AI is quietly reshaping the way we talk

Florida State University researchers found AI buzzwords are seeping into spontaneous speech through unconscious learning, potentially creating algorithmic influence over how we frame ideas and express thoughts.

2 min read
AI is quietly reshaping the way we talk
Photo by Priscilla Du Preez 🇨🇦 / Unsplash

Artificial intelligence is changing how we speak. Florida State University researchers analyzed 22 million words from unscripted podcasts and found that ChatGPT's signature terms—"delve," "boast," "meticulous," and "garner"—are surging in everyday conversation while their synonyms stay flat.

The researchers call this "lexical seepage," and it differs from typical slang spread. Instead of bubbling up from subcultures or social media, these language shifts originate with algorithms. The mechanism appears rooted in cognitive psychology: repeated exposure unconsciously stores word choices in memory through implicit learning. AI may be putting words in our mouths.

Tom Juzek, the computational linguistics professor who led the study, analyzed 1,326 tech and science podcast episodes split between pre-ChatGPT (2019-2021) and post-ChatGPT (2023-2025) periods. He chose unscripted shows like Lex Fridman and Radiolab to capture spontaneous speech, excluding scripted content that might already be AI-assisted.

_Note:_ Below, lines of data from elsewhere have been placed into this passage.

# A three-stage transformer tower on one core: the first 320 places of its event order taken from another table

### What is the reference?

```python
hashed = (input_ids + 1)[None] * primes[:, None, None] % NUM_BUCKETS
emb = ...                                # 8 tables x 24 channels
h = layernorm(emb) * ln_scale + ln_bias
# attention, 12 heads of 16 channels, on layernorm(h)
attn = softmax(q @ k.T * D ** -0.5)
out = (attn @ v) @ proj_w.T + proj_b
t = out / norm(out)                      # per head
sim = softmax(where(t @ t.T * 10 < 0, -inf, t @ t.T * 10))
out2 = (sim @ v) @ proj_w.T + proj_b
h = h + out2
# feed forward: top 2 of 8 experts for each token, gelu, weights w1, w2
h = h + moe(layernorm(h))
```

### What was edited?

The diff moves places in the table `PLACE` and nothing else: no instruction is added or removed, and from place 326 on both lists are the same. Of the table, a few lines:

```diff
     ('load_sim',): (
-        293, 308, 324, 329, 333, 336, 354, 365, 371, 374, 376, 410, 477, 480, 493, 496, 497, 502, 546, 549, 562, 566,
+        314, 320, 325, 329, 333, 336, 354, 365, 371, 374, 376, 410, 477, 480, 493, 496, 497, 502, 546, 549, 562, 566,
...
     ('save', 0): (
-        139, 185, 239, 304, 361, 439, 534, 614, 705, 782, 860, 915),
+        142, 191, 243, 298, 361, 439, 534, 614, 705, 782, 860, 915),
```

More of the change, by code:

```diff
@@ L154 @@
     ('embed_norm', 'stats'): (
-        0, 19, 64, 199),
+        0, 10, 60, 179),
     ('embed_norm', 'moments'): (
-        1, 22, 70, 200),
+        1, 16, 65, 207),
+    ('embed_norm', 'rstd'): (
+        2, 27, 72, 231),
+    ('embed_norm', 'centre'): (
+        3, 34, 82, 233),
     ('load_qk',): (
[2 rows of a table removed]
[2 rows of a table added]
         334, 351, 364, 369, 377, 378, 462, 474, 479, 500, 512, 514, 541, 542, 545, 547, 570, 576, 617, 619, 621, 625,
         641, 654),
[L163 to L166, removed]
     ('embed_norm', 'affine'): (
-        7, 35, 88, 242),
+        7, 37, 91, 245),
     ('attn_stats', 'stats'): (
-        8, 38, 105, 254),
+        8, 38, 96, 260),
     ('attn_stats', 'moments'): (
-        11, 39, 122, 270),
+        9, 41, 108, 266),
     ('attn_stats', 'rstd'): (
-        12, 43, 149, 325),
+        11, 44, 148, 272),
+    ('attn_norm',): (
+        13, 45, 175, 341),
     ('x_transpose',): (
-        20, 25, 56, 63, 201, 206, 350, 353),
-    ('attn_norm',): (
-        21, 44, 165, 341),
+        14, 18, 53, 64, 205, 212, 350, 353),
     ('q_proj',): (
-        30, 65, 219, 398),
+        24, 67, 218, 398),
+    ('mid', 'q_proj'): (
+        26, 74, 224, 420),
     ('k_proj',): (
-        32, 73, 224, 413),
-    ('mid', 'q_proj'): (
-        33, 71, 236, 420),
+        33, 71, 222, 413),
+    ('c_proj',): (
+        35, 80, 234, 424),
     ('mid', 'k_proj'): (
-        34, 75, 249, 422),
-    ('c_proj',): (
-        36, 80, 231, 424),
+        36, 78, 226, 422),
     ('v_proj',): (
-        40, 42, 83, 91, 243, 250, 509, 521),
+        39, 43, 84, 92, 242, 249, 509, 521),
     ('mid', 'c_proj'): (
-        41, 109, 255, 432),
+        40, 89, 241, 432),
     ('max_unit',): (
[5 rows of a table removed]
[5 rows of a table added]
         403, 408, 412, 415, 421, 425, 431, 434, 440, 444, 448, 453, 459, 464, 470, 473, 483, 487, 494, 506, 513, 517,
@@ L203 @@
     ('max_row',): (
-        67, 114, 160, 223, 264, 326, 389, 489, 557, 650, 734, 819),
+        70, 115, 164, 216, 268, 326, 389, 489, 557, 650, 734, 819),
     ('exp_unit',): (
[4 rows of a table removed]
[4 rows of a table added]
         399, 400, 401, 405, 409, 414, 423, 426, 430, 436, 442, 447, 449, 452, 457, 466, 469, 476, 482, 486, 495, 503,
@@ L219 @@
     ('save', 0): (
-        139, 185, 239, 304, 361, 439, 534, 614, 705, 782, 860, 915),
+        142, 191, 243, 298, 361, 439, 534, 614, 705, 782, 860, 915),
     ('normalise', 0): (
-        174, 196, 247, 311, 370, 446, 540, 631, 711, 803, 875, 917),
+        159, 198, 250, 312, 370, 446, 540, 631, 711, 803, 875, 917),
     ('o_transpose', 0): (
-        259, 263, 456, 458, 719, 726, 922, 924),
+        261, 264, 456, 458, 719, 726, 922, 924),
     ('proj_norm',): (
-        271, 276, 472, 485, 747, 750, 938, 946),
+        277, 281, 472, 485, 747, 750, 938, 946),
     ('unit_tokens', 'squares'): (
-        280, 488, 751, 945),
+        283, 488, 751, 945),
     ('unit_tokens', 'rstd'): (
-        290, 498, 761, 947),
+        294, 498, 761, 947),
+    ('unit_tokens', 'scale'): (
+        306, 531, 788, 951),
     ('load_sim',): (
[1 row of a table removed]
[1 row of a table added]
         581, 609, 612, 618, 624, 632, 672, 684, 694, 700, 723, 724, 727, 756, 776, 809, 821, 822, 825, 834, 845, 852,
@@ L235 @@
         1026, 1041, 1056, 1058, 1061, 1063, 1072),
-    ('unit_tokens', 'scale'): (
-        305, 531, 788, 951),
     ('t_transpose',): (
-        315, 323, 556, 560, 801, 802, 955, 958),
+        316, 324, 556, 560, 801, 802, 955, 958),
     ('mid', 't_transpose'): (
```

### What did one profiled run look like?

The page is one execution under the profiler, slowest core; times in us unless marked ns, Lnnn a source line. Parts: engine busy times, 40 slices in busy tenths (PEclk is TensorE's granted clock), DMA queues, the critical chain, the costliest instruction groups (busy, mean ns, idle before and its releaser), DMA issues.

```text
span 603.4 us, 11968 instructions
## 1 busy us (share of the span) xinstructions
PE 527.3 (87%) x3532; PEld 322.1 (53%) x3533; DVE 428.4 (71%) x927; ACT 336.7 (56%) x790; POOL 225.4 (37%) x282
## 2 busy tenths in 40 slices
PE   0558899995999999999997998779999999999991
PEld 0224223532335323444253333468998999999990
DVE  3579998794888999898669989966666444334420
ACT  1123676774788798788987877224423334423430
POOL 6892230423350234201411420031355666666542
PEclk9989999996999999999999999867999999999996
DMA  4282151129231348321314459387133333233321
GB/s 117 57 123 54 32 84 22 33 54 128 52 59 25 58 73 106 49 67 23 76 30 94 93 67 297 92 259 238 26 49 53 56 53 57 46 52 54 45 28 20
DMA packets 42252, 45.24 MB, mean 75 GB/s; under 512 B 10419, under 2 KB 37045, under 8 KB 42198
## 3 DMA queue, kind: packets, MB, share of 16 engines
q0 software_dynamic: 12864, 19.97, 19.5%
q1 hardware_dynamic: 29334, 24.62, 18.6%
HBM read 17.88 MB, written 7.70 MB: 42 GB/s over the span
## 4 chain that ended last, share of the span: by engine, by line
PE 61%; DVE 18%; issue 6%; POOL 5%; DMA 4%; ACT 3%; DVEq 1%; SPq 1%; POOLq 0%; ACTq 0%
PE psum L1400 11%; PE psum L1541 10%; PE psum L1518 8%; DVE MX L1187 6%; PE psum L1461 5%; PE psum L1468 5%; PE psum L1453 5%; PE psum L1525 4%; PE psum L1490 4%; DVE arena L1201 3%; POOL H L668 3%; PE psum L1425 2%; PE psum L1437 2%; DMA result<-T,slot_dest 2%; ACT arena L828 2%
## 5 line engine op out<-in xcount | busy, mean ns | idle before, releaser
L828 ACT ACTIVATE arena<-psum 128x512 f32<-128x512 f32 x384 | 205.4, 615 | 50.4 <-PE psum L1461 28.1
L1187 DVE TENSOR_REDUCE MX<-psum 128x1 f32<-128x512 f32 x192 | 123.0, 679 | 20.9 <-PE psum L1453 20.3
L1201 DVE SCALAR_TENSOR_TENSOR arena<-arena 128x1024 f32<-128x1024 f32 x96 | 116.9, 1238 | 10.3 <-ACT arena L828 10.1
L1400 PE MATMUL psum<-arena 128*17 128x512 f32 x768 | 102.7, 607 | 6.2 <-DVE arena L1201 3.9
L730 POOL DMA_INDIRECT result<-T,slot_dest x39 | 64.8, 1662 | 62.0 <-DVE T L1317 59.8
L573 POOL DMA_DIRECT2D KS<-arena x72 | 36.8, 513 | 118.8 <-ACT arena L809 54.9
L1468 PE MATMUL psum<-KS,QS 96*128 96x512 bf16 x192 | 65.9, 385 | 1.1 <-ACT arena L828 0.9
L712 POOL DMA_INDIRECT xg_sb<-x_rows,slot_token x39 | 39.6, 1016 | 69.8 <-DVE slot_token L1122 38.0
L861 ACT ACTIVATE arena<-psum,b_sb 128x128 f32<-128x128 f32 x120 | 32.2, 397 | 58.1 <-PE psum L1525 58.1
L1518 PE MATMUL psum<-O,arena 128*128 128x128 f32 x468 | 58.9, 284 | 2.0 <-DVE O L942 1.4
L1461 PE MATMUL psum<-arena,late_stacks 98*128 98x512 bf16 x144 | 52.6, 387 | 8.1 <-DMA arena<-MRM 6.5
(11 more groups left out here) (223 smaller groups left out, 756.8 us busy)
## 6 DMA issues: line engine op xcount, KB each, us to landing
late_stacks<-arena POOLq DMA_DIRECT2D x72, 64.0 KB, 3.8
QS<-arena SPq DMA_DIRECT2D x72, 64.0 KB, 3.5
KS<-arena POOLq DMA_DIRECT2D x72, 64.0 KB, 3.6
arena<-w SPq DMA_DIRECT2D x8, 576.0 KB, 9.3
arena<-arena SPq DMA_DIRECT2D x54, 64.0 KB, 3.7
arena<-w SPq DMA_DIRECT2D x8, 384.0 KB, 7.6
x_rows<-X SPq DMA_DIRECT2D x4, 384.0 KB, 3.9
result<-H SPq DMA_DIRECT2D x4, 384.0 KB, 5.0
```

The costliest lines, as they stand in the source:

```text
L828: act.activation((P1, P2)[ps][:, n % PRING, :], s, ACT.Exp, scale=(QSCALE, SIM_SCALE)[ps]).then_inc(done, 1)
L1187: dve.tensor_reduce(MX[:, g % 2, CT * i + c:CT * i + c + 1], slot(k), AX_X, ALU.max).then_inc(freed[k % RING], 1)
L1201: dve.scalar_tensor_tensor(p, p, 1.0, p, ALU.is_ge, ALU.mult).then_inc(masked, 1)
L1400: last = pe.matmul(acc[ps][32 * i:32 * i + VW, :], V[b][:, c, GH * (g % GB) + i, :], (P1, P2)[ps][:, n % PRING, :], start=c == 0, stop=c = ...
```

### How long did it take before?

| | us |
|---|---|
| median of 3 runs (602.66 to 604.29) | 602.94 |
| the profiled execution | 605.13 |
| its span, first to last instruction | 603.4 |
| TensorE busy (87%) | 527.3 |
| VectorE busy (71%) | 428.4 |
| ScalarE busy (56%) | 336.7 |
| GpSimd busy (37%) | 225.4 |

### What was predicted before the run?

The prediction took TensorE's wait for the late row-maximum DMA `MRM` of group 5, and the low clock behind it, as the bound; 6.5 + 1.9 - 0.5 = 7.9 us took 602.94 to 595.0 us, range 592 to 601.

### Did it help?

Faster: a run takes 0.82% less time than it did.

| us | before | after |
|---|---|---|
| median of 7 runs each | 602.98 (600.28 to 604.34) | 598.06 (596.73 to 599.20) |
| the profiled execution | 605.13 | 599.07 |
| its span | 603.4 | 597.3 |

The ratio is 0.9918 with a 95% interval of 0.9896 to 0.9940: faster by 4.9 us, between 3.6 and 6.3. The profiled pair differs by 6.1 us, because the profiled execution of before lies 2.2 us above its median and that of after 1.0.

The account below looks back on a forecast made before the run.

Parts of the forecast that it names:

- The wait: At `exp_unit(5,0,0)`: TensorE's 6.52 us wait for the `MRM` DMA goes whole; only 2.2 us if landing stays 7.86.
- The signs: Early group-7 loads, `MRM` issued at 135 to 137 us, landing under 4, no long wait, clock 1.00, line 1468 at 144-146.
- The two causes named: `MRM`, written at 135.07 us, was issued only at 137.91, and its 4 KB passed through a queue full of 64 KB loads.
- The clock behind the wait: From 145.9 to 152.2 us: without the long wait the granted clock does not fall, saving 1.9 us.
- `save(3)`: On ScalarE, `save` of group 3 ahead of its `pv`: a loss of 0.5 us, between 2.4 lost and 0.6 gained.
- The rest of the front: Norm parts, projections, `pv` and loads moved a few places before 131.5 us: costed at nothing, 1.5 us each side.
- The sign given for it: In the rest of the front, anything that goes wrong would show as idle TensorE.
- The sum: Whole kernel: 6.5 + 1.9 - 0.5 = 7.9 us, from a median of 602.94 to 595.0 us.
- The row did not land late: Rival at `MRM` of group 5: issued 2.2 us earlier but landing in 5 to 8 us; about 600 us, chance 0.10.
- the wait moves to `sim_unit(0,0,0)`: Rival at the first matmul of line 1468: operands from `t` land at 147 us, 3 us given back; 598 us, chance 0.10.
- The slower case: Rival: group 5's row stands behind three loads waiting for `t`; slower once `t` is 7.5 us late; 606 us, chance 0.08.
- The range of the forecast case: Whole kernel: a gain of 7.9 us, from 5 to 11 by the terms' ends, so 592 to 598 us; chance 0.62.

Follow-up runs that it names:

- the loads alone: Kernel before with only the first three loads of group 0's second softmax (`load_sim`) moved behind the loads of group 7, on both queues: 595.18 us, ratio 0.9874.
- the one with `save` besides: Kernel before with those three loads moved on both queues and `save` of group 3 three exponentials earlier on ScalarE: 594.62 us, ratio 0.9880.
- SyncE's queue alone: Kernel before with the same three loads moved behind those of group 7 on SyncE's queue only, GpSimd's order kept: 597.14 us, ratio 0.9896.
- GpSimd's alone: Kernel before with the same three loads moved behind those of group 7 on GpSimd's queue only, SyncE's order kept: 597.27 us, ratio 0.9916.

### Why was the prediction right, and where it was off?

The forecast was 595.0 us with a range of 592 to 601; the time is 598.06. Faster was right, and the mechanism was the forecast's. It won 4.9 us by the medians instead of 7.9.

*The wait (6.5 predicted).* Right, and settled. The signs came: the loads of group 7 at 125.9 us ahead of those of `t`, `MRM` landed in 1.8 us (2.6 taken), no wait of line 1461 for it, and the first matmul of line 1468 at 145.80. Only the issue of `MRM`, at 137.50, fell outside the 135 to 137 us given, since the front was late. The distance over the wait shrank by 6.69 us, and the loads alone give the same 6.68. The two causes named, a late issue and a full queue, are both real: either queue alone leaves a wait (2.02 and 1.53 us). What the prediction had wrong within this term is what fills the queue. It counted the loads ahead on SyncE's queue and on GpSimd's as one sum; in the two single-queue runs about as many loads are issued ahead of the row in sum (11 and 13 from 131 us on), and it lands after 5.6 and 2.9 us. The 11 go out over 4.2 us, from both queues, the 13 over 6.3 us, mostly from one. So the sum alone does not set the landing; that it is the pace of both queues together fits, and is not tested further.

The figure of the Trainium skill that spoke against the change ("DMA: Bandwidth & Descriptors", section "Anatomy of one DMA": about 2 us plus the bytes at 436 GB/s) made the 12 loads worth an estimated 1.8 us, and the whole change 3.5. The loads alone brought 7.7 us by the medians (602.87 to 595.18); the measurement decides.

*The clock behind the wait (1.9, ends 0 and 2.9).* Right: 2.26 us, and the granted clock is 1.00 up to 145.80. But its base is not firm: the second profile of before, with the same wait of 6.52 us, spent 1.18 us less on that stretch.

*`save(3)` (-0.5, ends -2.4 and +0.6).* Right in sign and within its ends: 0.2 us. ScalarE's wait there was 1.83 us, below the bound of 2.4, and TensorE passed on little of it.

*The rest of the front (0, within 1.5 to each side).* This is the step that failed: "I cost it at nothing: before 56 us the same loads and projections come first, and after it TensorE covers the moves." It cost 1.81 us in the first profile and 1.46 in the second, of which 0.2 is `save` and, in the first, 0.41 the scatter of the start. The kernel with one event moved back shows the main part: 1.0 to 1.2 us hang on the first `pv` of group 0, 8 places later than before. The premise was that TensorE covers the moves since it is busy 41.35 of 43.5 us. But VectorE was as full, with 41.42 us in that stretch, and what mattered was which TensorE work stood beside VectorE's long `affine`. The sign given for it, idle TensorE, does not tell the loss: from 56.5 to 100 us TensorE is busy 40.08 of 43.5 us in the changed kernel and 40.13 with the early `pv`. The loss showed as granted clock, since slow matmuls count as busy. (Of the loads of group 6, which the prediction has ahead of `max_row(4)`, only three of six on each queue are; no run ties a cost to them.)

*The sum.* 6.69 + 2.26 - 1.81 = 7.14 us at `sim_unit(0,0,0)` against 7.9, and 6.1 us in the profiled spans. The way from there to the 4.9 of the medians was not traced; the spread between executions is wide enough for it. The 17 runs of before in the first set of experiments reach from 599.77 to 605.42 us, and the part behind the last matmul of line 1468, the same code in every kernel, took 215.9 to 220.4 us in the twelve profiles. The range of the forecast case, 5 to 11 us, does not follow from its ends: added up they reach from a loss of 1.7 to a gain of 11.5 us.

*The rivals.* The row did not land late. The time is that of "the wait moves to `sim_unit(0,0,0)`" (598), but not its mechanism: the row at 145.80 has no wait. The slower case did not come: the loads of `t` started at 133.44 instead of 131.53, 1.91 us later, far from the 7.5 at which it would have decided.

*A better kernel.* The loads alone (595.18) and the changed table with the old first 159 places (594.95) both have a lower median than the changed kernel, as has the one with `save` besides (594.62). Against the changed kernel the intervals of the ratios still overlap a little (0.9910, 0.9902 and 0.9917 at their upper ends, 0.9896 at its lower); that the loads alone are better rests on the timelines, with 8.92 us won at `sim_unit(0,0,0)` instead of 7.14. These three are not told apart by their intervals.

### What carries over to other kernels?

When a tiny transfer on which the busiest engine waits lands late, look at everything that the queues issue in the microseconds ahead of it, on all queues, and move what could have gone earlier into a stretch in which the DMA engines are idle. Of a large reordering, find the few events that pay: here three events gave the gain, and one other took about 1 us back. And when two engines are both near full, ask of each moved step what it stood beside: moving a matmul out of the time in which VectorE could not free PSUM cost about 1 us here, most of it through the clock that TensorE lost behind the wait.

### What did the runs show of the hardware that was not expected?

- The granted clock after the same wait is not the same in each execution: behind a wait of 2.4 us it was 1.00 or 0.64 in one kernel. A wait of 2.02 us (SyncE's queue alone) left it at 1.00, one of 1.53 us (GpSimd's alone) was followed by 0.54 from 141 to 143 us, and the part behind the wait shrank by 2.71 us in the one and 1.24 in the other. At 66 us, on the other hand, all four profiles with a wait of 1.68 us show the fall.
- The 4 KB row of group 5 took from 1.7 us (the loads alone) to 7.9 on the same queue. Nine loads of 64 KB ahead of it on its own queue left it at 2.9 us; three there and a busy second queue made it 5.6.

The effect doesn't come from initial training on massive datasets. It emerges during human preference learning, where young raters often reward polished-sounding buzzwords over substance. The language drift reflects not just what AI learned from the internet, but what humans told it to prioritize.

The implications extend beyond vocabulary. If different AI companies fine-tune their models differently, populations could adopt distinct speech patterns. Moti Moravia from Leo AI points out that while AI reflects existing patterns, it amplifies the "highest-value" versions learned from millions of interactions, shifting which language forms dominate.

This affects how we think, not just how we talk. If algorithms limit our synonym choices, they're also narrowing how we frame ideas. AI systems magnify dominant language patterns, accelerating their adoption across culture. Without continued human input, they risk replaying the past instead of adapting to present realities.

Juzek cautions this might be inherent to gradient descent—the optimization procedure at the core of how models learn. The "small tweaks snowball" effect he describes suggests something more fundamental than a temporary trend.

Face-to-face conversations remain largely unaffected for now, but phone calls and other mediated speech will probably see similar effects. The risk is homogenization—not dramatic enough to notice immediately, but sufficient to flatten regional dialects and dampen linguistic creativity over time.